--- AVAILABLE DATA Enclosed Below ---

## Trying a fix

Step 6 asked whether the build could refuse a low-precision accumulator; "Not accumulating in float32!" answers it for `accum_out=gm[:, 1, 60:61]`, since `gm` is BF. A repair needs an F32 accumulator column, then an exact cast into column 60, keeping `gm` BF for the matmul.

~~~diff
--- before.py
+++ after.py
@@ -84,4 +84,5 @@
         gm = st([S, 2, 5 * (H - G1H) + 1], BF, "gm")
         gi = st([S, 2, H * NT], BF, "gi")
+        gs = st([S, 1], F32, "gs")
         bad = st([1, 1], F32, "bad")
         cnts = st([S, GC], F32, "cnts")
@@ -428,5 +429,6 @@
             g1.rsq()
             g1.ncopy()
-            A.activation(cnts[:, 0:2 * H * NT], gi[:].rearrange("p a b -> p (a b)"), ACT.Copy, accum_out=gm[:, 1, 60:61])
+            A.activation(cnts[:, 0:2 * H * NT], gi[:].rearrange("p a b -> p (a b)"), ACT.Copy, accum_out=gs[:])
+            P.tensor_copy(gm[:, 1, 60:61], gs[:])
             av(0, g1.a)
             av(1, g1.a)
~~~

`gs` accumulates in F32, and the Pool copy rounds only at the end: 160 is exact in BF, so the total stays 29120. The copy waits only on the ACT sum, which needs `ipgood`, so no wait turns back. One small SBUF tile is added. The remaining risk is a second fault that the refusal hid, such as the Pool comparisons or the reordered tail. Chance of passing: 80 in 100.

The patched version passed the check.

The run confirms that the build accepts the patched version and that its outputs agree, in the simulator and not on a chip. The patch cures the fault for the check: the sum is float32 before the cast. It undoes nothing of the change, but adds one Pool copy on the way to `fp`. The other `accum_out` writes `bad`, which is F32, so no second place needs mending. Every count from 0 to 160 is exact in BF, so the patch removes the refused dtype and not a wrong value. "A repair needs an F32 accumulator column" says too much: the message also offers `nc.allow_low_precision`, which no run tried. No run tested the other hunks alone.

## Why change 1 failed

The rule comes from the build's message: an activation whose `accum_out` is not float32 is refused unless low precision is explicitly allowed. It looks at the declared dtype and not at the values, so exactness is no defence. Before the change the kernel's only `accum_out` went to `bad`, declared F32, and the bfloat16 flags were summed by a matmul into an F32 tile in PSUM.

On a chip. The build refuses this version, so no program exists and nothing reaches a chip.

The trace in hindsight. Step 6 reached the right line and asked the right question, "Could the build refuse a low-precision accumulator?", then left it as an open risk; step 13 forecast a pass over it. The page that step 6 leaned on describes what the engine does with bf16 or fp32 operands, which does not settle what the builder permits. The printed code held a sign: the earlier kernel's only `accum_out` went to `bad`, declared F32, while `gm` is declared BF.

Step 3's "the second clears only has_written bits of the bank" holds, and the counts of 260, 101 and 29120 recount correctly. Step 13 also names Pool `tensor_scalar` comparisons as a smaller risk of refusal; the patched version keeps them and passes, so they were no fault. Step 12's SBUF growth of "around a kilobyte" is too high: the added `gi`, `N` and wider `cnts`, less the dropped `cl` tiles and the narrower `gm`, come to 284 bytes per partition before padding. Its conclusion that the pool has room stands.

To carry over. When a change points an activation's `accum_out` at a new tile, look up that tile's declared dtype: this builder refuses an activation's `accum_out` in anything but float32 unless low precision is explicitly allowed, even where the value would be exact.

--- End of Enclosed AVAILABLE DATA ---

## [WHAT YOU WILL DO]
Transcribe every entry in the listing, word for word.

## [EXERCISE RESPONSE]
## Trying a fix

Step 6 asked whether the build could refuse a low-precision accumulator; "Not accumulating in float32!" answers it for `accum_out=gm[:, 1, 60:61]`, since `gm` is BF. A repair needs an F32 accumulator column, then an exact cast into column 60, keeping `gm` BF for the matmul.

~~~diff
--- before.py
+++ after.py
@@ -84,4 +84,5 @@
         gm = st([S, 2, 5 * (H - G1H) + 1], BF, "gm")
         gi = st([S, 2, H * NT], BF, "gi")
+        gs = st([S, 1], F32, "gs")
         bad = st([1, 1], F32, "bad")
         cnts = st([S, GC], F32, "cnts")
@@ -428,5 +429,6 @@
             g1.rsq()
             g1.ncopy()
-            A.activation(cnts[:, 0:2 * H * NT], gi[:].rearrange("p a b -> p (a b)"), ACT.Copy, accum_out=gm[:, 1, 60:61])
+            A.activation(cnts[:, 0:2 * H * NT], gi[:].rearrange("p a b -> p (a b)"), ACT.Copy, accum_out=gs[:])
+            P.tensor_copy(gm[:, 1, 60:61], gs[:])
             av(0, g1.a)
             av(1, g1.a)
~~~

`gs` accumulates in F32, and the Pool copy rounds only at the end: 160 is exact in BF, so the total stays 29120. The copy waits only on the ACT sum, which needs `ipgood`, so no wait turns back. One small SBUF tile is added. The remaining risk is a second fault that the refusal hid, such as the Pool comparisons or the reordered tail. Chance of passing: 80 in 100.

The patched version passed the check.

The run confirms that the build accepts the patched version and that its outputs agree, in the simulator and not on a chip. The patch cures the fault for the check: the sum is float32 before the cast. It undoes nothing of the change, but adds one Pool copy on the way to `fp`. The other `accum_out` writes `bad`, which is F32, so no second place needs mending. Every count from 0 to 160 is exact in BF, so the patch removes the refused dtype and not a wrong value. "A repair needs an F32 accumulator column" says too much: the message also offers `nc.allow_low_precision`, which no run tried. No run tested the other hunks alone.

## Why change 1 failed

The rule comes from the build's message: an activation whose `accum_out` is not float32 is refused unless low precision is explicitly allowed. It looks at the declared dtype and not at the values, so exactness is no defence. Before the change the kernel's only `accum_out` went to `bad`, declared F32, and the bfloat16 flags were summed by a matmul into an F32 tile in PSUM.

On a chip. The build refuses this version, so no program exists and nothing reaches a chip.

The trace in hindsight. Step 6 reached the right line and asked the right question, "Could the build refuse a low-precision accumulator?", then left it as an open risk; step 13 forecast a pass over it. The page that step 6 leaned on describes what the engine does with bf16 or fp32 operands, which does not settle what the builder permits. The printed code held a sign: the earlier kernel's only `accum_out` went to `bad`, declared F32, while `gm` is declared BF.

Step 3's "the second clears only has_written bits of the bank" holds, and the counts of 260, 101 and 29120 recount correctly. Step 13 also names Pool `tensor_scalar` comparisons as a smaller risk of refusal; the patched version keeps them and passes, so they were no fault. Step 12's SBUF growth of "around a kilobyte" is too high: the added `gi`, `N` and wider `cnts`, less the dropped `cl` tiles and the narrower `gm`, come to 284 bytes per partition before padding. Its conclusion that the pool has room stands.

To carry over. When a change points an activation's `accum_out` at a new tile, look up that tile's declared dtype: this builder refuses an activation's `accum_out` in anything but float32 unless low precision is explicitly allowed, even where the value would be exact.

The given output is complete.